Esperamos que este espacio de construcción colectiva de experiencias lectoras transformadoras sea de utilidad y disfrute para los lectores.

Labandeira, Pablo - YUUREI


Yuurei[1]

Pablo J. Labandeira



Hiro toma su café todas las mañanas mientras escucha el noticiero radial más popular de Tokio. A través de su persiana americana de acetato gris humo ve cómo las luces de la autopista y del perfil urbano de la ciudad se desvanecen mientras nacen las sombras de sus vientres de hormigón. Termina de arreglarse su prolija corbata, repasa el desayunador para despejarlo de migas y dobla la franela en un perfecto equilátero que luego deja en un ángulo de la reluciente fórmica de la mesada. Su taza se escurre boca abajo en el rack de acero inoxidable cuando Hiro recoge su mochila y sale del departamento hacia el pasillo donde lo espera su bicicleta cromada con llantas deportivas.

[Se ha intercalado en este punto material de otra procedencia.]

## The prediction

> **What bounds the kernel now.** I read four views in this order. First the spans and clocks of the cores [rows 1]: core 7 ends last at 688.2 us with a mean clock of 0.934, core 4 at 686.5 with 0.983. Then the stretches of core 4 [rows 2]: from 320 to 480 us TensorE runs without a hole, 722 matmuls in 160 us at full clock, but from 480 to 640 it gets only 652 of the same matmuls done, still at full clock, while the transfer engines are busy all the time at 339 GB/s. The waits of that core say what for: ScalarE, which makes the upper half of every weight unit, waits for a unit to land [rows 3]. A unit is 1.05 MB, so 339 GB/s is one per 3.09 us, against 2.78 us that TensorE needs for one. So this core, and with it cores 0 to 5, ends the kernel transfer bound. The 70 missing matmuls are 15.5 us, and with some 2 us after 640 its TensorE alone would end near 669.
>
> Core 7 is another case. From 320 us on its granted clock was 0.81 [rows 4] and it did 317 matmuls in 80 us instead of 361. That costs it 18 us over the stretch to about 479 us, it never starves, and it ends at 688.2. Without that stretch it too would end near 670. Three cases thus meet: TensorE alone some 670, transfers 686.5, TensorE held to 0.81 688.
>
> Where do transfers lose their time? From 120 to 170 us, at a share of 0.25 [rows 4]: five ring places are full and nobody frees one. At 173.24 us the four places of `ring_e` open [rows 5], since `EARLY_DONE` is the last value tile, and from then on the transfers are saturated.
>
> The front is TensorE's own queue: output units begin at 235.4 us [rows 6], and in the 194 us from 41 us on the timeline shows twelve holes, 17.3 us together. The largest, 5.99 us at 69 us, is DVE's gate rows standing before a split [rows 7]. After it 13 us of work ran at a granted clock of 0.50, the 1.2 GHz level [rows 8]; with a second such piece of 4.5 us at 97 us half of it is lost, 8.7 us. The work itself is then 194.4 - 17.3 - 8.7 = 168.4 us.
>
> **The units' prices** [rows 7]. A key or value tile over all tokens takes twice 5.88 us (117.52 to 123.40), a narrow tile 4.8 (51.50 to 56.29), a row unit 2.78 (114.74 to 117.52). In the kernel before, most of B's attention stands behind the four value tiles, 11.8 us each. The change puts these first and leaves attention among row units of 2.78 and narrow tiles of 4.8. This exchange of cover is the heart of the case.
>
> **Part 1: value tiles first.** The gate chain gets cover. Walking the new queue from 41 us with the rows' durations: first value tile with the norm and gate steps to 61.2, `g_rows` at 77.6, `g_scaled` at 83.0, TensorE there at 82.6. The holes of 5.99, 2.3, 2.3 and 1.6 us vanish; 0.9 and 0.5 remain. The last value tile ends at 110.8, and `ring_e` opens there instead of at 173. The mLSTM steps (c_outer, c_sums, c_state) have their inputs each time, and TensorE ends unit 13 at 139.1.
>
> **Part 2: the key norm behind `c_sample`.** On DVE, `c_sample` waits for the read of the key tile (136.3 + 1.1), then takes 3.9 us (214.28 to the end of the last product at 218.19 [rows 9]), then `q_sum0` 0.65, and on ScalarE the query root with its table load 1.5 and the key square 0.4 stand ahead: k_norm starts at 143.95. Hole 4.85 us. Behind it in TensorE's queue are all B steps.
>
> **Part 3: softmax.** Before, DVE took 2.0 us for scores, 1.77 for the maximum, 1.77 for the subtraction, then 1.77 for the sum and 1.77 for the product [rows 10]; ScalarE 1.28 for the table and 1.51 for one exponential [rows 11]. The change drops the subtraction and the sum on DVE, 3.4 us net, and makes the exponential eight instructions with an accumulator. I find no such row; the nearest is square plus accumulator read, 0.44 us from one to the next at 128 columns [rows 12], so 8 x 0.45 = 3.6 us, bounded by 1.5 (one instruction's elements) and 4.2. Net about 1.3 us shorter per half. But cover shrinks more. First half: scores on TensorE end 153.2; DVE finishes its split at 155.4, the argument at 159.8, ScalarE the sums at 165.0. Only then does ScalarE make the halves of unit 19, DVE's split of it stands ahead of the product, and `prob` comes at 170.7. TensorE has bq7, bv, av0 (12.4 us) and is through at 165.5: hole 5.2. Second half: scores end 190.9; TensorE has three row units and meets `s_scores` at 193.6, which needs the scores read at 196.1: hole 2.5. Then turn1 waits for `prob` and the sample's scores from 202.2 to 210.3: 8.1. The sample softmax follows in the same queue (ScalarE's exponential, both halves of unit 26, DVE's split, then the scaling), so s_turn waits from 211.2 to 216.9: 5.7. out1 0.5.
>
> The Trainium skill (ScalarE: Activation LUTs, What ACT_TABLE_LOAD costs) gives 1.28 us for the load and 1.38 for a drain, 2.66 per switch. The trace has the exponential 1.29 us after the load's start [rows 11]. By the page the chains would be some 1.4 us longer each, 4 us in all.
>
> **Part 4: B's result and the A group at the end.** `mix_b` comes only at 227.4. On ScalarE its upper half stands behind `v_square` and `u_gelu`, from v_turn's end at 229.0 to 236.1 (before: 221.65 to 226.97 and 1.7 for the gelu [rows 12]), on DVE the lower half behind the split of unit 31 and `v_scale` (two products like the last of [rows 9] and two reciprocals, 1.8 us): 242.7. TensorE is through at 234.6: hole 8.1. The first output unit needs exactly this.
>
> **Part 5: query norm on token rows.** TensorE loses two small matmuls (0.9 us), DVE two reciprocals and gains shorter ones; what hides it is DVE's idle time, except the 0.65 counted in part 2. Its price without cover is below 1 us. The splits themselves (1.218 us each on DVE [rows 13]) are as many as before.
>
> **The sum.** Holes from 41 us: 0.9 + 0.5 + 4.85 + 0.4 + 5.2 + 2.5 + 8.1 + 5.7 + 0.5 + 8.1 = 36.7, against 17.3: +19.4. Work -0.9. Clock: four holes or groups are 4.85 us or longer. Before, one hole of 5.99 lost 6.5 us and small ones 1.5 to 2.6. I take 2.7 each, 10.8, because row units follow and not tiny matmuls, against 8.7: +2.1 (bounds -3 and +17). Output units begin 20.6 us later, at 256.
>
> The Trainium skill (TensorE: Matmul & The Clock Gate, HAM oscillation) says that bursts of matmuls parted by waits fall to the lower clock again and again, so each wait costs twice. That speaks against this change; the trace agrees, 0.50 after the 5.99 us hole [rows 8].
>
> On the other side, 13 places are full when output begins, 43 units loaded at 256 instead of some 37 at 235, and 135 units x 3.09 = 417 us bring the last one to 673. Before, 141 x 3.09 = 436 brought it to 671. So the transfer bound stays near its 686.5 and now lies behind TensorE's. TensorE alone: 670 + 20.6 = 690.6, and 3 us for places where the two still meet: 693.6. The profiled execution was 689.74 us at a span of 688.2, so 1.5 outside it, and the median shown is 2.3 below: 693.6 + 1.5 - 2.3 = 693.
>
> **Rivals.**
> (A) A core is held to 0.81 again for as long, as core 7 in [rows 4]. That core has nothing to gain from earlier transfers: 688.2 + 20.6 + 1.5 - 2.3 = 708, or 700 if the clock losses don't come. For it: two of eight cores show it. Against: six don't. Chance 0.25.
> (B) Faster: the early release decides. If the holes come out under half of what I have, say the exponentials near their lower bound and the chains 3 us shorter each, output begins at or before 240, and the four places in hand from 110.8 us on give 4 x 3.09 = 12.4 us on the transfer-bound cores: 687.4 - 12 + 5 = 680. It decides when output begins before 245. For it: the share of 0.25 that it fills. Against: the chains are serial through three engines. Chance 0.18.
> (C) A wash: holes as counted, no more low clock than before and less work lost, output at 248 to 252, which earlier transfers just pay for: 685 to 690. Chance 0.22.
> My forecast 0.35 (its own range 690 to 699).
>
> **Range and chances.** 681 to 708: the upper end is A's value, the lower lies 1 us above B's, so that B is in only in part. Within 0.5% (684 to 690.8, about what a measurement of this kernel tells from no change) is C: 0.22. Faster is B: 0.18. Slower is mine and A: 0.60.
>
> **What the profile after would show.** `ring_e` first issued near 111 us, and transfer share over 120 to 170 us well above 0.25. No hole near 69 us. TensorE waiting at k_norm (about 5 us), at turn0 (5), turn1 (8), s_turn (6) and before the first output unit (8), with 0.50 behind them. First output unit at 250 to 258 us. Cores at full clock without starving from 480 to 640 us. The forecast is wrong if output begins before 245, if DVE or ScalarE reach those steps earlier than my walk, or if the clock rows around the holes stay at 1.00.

Hiro pedalea todas las mañanas hasta la estación del ferrocarril. Deja su bicicleta en la guardería, donde un anciano desdentado a quien Hiro saluda ceremoniosamente le guarda hasta que su regreso al atardecer. Luego saca un periódico de la máquina y repasa los movimientos bursátiles de la víspera sentado en el impecable asiento de costumbre. Luego vienen los pasajeros regulares y detrás de ellos el tren y la rutina de siempre: las llamadas, las transacciones, las inversiones, los informes, las compras y las ventas, las cotizaciones, los gritos de la bolsa, el almuerzo frugal en la cafetería, las notitas autoadhesivas acumulándose sobre su escritorio, los correos electrónicos, los faxes, los mensajes de texto abreviando las urgencias, los calmantes. Y luego todo muere lentamente en un ocaso que encuentra a Hiro volviendo en el tren a buscar su bicicleta y su descanso en su ordenado dormitorio feng-shui.

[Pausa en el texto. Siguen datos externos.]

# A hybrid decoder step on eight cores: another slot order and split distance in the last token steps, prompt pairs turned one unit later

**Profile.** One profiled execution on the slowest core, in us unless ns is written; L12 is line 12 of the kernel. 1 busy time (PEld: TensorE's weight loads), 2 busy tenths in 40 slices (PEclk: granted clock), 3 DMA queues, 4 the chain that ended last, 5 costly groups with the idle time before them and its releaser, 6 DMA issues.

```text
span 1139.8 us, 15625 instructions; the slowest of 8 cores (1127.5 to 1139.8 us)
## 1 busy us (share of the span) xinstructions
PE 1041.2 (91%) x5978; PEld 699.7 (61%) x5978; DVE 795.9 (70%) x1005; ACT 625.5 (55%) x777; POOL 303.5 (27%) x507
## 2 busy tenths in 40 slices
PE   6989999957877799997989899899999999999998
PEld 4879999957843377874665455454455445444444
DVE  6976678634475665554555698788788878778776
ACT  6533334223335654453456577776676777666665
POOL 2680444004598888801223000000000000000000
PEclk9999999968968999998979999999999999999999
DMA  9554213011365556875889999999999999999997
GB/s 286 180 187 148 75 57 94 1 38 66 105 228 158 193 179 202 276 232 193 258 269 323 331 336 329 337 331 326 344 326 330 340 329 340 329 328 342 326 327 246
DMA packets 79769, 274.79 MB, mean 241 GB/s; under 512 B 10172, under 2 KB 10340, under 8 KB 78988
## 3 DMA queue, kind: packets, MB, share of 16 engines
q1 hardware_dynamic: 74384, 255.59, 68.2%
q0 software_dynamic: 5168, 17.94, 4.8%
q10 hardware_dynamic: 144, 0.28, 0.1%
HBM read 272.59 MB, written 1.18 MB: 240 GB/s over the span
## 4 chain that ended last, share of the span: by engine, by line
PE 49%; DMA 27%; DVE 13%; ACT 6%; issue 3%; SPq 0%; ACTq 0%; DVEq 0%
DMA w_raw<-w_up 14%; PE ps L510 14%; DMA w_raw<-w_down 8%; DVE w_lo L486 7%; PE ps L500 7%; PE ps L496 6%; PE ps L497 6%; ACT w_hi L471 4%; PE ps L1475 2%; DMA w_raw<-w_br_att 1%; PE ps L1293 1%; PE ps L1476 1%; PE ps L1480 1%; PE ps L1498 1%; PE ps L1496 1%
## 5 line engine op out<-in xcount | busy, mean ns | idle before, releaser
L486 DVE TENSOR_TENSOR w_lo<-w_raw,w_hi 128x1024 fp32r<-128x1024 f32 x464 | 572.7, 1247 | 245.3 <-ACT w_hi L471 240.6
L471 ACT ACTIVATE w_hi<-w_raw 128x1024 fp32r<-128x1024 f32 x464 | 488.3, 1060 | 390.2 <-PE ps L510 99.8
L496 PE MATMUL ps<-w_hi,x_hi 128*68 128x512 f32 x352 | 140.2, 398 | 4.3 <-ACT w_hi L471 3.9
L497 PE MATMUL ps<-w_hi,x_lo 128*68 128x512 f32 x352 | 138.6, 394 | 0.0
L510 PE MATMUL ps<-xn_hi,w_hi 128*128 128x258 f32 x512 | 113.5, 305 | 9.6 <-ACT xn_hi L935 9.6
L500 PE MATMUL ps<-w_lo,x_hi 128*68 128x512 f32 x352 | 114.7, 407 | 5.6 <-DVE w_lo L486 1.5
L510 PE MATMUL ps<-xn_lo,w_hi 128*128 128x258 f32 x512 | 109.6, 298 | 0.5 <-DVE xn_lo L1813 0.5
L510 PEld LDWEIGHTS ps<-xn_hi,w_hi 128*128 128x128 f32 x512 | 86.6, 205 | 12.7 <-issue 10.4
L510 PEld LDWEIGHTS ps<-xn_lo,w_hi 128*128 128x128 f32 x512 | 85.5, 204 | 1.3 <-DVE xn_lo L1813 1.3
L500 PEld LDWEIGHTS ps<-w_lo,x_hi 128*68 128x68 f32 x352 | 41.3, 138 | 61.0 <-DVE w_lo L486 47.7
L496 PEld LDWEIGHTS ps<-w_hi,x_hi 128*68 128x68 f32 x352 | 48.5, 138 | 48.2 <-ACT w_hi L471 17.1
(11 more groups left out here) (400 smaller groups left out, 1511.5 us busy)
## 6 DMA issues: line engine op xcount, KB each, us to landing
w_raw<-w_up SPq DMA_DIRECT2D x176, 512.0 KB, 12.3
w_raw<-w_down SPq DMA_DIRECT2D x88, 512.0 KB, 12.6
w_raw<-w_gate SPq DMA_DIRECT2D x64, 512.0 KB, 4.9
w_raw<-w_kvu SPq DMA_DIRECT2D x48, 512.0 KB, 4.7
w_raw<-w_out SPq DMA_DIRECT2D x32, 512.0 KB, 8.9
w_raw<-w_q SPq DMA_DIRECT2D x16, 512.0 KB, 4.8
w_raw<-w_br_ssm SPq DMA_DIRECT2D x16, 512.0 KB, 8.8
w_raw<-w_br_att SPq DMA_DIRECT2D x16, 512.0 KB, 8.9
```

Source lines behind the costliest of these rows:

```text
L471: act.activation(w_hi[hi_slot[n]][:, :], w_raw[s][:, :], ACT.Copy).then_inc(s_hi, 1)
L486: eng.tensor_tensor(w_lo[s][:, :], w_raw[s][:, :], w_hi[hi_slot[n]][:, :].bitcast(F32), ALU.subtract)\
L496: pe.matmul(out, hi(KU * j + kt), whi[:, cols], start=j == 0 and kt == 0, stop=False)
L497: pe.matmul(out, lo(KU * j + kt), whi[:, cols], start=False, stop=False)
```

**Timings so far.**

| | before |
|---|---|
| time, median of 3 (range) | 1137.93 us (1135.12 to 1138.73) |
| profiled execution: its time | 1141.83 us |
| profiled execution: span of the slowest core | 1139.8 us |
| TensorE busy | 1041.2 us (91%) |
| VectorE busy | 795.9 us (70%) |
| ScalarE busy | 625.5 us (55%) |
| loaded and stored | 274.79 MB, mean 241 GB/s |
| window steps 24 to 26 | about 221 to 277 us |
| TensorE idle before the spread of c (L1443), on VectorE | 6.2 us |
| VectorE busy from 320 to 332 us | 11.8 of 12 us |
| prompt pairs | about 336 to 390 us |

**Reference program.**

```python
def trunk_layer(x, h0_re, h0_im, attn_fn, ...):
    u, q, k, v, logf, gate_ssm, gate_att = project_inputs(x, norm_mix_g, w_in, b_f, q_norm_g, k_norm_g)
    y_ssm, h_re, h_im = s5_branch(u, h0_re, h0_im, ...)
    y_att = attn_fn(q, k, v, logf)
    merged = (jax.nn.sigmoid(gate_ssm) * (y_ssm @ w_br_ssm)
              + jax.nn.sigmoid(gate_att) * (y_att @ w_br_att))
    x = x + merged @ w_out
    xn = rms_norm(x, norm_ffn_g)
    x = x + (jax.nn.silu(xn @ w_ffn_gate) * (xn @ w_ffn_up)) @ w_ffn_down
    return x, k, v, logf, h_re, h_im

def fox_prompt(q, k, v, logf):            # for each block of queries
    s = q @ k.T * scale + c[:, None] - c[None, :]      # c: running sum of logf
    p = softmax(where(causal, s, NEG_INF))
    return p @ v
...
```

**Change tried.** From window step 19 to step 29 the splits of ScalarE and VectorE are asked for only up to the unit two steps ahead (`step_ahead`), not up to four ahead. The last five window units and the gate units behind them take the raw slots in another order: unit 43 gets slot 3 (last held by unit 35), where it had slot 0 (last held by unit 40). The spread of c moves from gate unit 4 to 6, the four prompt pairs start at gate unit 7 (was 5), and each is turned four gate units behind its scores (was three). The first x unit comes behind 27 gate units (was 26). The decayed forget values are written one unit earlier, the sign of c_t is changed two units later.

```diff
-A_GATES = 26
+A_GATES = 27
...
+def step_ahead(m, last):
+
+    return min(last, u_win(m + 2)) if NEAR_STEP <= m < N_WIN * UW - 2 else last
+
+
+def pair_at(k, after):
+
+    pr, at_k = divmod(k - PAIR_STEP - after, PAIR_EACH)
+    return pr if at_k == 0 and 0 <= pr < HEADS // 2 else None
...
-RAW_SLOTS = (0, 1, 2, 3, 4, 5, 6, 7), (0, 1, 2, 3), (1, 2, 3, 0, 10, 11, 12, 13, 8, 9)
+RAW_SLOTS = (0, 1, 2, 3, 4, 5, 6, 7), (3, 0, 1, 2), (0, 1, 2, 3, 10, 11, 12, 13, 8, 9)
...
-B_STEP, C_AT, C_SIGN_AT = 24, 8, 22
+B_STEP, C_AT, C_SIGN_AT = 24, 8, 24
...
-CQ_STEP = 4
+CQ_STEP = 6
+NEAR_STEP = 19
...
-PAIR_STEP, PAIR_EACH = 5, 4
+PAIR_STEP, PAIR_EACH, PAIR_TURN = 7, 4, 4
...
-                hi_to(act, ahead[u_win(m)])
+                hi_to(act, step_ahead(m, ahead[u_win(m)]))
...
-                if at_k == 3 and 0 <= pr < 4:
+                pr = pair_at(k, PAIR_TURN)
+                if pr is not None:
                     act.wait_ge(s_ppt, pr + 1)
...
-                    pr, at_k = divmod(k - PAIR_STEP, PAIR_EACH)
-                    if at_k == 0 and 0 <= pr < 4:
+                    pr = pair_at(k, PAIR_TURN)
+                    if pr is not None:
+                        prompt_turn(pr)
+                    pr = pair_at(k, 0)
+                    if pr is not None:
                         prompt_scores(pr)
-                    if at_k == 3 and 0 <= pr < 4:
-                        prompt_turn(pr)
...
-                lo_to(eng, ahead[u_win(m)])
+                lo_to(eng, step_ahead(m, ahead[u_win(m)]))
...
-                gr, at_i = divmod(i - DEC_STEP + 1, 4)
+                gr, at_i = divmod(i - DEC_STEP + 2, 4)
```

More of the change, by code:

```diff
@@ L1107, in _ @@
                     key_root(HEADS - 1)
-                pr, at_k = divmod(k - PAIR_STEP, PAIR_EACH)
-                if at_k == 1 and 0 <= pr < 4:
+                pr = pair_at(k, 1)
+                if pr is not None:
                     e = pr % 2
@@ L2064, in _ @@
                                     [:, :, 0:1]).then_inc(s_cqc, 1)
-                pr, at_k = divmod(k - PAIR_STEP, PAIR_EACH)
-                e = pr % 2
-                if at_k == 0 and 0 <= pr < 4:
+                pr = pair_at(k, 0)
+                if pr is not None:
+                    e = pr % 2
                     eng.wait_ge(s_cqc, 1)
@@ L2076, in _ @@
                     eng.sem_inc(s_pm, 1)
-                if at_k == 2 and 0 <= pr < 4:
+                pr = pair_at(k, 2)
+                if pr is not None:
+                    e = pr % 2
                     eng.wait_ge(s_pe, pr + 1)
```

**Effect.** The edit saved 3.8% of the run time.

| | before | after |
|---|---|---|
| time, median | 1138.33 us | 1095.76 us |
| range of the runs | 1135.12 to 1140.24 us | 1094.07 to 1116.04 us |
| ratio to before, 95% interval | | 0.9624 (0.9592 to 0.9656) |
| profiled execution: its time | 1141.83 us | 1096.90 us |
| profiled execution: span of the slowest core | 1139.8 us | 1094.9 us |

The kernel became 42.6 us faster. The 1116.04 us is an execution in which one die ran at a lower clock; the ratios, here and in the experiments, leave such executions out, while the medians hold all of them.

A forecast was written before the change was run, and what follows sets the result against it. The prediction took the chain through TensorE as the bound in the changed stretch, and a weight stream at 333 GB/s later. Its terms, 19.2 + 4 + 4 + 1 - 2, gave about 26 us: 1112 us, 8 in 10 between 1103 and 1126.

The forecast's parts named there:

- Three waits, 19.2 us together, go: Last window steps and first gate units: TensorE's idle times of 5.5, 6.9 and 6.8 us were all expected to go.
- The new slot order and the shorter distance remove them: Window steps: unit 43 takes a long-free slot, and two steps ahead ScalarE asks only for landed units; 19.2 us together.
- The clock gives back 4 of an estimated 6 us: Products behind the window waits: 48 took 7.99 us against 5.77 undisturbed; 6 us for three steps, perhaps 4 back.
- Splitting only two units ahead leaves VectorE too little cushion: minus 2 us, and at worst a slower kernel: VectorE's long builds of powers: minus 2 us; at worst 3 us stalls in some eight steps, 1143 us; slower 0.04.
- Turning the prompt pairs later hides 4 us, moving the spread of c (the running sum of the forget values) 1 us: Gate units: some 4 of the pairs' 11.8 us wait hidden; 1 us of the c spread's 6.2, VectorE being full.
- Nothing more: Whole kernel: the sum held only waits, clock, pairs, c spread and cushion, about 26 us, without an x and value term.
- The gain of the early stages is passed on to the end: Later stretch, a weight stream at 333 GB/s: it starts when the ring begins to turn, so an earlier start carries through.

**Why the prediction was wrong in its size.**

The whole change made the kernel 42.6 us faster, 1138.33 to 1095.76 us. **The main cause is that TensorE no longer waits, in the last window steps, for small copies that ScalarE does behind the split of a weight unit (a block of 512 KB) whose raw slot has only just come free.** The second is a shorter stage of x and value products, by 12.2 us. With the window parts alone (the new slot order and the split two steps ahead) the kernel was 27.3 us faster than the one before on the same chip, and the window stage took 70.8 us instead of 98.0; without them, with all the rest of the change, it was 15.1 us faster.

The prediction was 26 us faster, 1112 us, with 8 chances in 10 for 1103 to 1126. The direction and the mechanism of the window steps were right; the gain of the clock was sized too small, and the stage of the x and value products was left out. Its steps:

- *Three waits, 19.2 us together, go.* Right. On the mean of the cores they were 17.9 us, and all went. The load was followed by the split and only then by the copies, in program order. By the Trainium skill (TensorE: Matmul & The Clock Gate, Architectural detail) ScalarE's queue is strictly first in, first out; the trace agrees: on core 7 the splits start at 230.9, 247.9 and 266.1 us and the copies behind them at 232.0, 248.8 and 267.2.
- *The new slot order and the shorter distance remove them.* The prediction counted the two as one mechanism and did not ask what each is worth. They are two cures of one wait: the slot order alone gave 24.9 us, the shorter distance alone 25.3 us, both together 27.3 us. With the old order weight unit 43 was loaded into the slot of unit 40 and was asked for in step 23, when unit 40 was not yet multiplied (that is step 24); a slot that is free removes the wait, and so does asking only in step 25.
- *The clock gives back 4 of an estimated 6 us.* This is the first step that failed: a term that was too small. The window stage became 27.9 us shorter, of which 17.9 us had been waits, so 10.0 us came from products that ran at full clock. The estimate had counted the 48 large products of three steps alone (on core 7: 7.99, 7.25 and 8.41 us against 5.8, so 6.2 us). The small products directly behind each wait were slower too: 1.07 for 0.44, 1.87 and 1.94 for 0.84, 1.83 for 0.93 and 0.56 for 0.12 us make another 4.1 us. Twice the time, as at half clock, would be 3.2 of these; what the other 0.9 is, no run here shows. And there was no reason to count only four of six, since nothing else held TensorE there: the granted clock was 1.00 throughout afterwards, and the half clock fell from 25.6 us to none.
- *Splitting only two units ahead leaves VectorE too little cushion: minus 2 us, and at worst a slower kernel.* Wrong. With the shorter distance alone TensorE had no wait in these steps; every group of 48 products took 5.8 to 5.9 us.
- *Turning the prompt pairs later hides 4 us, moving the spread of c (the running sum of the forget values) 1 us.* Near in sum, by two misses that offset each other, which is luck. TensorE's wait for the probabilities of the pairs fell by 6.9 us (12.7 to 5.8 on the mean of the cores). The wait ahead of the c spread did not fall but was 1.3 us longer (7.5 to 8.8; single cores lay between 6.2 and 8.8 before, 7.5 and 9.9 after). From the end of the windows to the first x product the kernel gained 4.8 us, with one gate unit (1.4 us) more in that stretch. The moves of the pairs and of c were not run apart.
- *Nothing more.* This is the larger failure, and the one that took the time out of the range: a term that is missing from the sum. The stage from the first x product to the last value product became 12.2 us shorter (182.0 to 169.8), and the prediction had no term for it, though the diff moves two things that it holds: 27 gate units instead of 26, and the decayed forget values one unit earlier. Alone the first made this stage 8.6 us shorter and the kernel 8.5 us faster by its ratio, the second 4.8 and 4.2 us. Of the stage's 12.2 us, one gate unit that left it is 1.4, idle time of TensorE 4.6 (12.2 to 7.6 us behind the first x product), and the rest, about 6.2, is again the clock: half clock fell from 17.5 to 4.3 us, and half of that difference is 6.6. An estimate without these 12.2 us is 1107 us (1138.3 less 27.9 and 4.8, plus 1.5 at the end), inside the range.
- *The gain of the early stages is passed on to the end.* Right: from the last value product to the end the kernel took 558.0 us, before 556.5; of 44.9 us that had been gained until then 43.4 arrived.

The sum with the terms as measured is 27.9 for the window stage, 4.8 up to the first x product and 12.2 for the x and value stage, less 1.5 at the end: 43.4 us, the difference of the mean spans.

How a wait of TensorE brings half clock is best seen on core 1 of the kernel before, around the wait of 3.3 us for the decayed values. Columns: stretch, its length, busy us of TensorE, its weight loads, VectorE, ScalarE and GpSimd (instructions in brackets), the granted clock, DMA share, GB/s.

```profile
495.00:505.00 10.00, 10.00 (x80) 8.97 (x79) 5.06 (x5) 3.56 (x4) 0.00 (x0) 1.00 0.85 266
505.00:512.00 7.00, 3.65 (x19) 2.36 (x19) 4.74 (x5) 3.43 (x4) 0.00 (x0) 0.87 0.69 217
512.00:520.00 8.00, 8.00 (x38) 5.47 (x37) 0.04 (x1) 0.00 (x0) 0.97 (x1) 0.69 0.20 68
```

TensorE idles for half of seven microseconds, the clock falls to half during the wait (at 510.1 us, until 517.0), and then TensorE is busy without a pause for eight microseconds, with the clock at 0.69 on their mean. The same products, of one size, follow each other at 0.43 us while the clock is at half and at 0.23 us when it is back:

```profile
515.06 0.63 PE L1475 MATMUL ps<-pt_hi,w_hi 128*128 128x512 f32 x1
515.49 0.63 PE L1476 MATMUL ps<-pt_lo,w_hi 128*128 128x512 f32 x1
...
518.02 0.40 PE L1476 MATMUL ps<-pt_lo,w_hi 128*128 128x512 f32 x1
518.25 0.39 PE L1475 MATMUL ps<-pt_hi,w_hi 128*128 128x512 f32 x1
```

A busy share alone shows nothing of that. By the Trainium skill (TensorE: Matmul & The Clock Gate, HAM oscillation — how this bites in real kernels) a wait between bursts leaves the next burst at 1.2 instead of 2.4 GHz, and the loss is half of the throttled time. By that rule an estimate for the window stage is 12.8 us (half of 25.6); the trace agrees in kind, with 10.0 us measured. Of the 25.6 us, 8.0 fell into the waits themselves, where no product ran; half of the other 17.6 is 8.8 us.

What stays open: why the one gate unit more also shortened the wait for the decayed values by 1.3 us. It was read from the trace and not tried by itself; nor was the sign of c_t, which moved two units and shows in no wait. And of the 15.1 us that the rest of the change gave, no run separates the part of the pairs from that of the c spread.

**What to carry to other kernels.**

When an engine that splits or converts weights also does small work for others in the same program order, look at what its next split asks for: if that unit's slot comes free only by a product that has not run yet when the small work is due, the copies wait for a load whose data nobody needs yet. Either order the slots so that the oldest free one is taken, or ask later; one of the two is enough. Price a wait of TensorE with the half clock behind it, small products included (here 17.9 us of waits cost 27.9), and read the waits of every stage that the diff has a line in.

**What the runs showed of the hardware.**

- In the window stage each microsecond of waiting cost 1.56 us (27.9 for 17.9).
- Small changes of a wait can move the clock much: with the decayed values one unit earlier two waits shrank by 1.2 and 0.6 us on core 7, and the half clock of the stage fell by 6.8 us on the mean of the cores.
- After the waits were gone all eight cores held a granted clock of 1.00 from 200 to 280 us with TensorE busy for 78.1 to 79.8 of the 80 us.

Hiro es cuidadoso, metódico, puntilloso hasta la exasperación, fanático del yoga, del Taikyoku Ken[2] y de toda técnica de relajación y armonización espiritual. Come mucho pescado y pollo, casi nada de cerdo y verduras cocidas al vapor o al wok. Medita una hora por día y nunca duerme siesta. Su ropa está ordenada según una estudiada escala cromática aunque el blanco y el negro a los extremos de la escala ocupan la mayoría del espacio. Su terraza tiene macetas pequeñas con plantas aromáticas que usa cuando cocina y otras con flores diminutas, y del marco de la puerta balcón cuelgan unos tubos que resuenan cuando el viento los mueve. No hay fotos en su departamento, y el único espejo está en el baño, sobre el lavatorio. Su laptop reposa en una mesa ratona y cuando está abierta la pantalla muestra una sucesión de paisajes que se funden suavemente unos tras otros a intervalos regularísimos. En una caja en un rincón del living guarda su colección de manga. Hiro ha sido un otaku[3]desde los dieciséis años. Fanático tanto del manga Shounen[4] como del manga Shoujo[5], y visitante frecuenta de la zona de Akihabara[6], prefiere las historias de terror y ciencia ficción. Pasa una hora de su día leyendo y releyendo las sagas más apasionantes.

Así transcurre su vida cada día. Cada semana. Cada año. No hay modificaciones a su pautada rutina. No hay rastros de pasado ni proyecciones a futuro en su diario accionar. Hiro es su presente. Su vida es el presente. Su vida está en presente.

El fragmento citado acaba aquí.